Nationally, Nigeria had the third highest infant and child mortality rates globally in 2021, with 111 per 1,000 live births according to a World Bank report.

Immunisation rates, a critical medical intervention, are also low in these states. The 2021 MICS published by the National Bureau of Statics in collaboration with the United Nations Children Fund (UNICEF) shows that Sokoto, Bauchi and Gombe states have the highest number of zero-dose children – meaning those who have never been vaccinated.

In Sokoto, more than half of the children (50.7%) were never vaccinated. Bauchi and Gombe also had high rates of zero-dose children at 35.3% and 34.4%, respectively. Other states with low immunisation rates include Zamfara (22.9%), Ondo (23.6%), Ogun (21.3%), Kano (30.2%), and Borno (32.3%).

Nigeria leads globally in the number of zero-dose children, with over 2.3 million unvaccinated, a figure the Pediatrics Association of Nigeria estimates has risen to 6.2 million.

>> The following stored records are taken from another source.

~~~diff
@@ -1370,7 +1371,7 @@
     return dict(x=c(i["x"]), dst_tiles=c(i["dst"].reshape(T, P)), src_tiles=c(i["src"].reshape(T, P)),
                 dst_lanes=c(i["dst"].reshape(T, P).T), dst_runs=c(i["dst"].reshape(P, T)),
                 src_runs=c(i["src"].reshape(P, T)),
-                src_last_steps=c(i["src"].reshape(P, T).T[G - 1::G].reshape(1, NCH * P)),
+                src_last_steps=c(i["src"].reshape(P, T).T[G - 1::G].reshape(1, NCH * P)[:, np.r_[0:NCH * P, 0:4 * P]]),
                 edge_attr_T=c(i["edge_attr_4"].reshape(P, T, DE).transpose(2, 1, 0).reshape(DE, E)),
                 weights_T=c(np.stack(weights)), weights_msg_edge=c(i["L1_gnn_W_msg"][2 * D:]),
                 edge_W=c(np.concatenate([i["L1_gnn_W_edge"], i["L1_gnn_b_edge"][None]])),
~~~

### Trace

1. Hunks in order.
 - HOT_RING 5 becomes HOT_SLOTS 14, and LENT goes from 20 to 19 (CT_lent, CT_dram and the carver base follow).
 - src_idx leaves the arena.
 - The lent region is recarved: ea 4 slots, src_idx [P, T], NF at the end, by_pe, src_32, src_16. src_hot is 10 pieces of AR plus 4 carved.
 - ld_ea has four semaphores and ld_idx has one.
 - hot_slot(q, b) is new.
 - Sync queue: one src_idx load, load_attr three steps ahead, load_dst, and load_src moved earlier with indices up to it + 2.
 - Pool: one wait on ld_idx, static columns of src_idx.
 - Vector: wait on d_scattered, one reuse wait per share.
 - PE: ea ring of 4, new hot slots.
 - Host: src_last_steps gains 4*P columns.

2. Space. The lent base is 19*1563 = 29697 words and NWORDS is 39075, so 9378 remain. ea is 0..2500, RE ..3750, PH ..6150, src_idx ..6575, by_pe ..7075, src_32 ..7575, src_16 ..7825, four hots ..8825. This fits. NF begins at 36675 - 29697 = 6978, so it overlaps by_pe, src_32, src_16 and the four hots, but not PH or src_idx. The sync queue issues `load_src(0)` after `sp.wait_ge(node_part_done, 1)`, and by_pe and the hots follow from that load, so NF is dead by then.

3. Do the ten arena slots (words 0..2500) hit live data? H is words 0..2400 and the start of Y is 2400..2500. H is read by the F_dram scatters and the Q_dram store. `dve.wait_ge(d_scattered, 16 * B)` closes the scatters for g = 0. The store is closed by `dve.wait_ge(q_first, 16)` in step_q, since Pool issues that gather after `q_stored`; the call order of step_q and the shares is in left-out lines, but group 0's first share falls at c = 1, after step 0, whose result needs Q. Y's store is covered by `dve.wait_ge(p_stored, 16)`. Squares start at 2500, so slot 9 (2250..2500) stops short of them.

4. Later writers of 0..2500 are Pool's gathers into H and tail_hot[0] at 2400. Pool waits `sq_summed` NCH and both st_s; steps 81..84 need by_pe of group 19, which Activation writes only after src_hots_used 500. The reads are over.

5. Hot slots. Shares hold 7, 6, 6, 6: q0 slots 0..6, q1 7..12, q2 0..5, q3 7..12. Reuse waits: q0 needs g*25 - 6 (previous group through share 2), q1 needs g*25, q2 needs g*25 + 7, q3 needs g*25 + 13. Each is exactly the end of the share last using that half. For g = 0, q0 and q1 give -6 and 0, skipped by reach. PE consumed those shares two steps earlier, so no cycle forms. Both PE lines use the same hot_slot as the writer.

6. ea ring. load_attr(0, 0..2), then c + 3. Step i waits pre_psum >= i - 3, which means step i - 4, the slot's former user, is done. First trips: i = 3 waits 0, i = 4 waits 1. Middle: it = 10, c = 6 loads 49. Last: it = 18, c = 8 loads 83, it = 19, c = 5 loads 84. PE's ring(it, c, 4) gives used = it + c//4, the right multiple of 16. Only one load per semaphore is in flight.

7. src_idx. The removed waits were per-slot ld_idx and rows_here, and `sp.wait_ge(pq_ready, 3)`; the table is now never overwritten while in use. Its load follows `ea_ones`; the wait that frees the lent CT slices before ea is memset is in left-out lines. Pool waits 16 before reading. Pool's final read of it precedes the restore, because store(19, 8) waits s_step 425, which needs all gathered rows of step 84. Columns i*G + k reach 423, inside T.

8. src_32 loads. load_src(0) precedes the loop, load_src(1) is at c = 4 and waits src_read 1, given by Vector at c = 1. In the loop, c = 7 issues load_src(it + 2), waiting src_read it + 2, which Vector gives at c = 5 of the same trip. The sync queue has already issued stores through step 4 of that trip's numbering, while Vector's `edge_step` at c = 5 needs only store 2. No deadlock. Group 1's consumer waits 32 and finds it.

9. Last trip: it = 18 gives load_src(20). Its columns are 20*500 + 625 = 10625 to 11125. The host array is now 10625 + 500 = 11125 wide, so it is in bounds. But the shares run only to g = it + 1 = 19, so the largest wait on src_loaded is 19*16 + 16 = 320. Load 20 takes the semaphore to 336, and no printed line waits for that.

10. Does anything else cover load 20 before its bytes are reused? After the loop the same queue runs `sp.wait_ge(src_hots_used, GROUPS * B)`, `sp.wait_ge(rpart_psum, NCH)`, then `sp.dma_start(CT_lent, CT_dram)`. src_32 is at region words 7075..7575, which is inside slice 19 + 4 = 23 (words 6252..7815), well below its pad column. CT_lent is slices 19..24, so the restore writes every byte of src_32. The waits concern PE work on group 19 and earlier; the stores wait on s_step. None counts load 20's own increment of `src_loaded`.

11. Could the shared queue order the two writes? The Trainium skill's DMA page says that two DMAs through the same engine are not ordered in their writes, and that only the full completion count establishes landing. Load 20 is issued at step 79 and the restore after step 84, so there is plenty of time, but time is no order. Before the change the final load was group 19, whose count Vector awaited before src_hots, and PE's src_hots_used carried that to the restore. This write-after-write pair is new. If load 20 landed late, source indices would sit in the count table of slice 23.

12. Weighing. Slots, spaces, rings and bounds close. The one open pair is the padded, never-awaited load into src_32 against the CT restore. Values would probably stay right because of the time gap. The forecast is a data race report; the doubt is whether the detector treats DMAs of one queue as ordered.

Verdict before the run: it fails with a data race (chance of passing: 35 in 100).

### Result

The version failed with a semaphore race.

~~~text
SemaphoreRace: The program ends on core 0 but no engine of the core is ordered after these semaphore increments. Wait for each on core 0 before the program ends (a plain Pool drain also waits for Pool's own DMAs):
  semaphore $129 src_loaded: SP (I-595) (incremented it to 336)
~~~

Maternal mortality is another severe issue. Nigeria ranks as the second largest contributor to maternal mortality globally, losing an estimated 145 women daily according to UNICEF. The World Health Organization and Integrated African Health Observatory in 2023 listed Nigeria among countries with extremely high maternal mortality rates, with 1,047 deaths per 100,000 live births.

The 2023 report by NESG shows the national maternal mortality ratio was 196.6 per 100,000 live births in 2020, with states like Katsina (653), Zamfara (576), Kano (506.7), Sokoto (469.7), Jigawa (424.1), and Kebbi (286.3) exceeding this average. Ekiti State reported zero maternal mortality in the same period.

Katsina recorded 653 per 100,000 live births, Zamfara (576), Kano (506.7), Sokoto (469.7), Jigawa (424.1), Kebbi (286.3, Lagos (225.3), Abia (211.7), Akwa Ibom (202.3), Ebonyi (199.9), and Gombe (191).

According to the report, contributing factors to high maternal mortality rates include poor access to quality healthcare, inadequate infrastructure, and poorly equipped hospitals. Many women did not receive antenatal care and often gave birth at home without skilled attendants.

Available reports also suggest that limited access to antenatal, natal and post-natal care increases the risks of maternal deaths.

The 2021 MICS survey reveals that a significant proportion of women in some states did not attend antenatal care. Zamfara has the highest with 65.8%, followed by Sokoto (58.8%), Kebbi (50 5%), Katsina (37.0%), Bayelsa (32 3%) and Bauchi (31.3%).

These poor health outcomes in several states contribute to Nigeria’s overall negative health indices, positioning the country at an unenviable top spot in Africa and globally.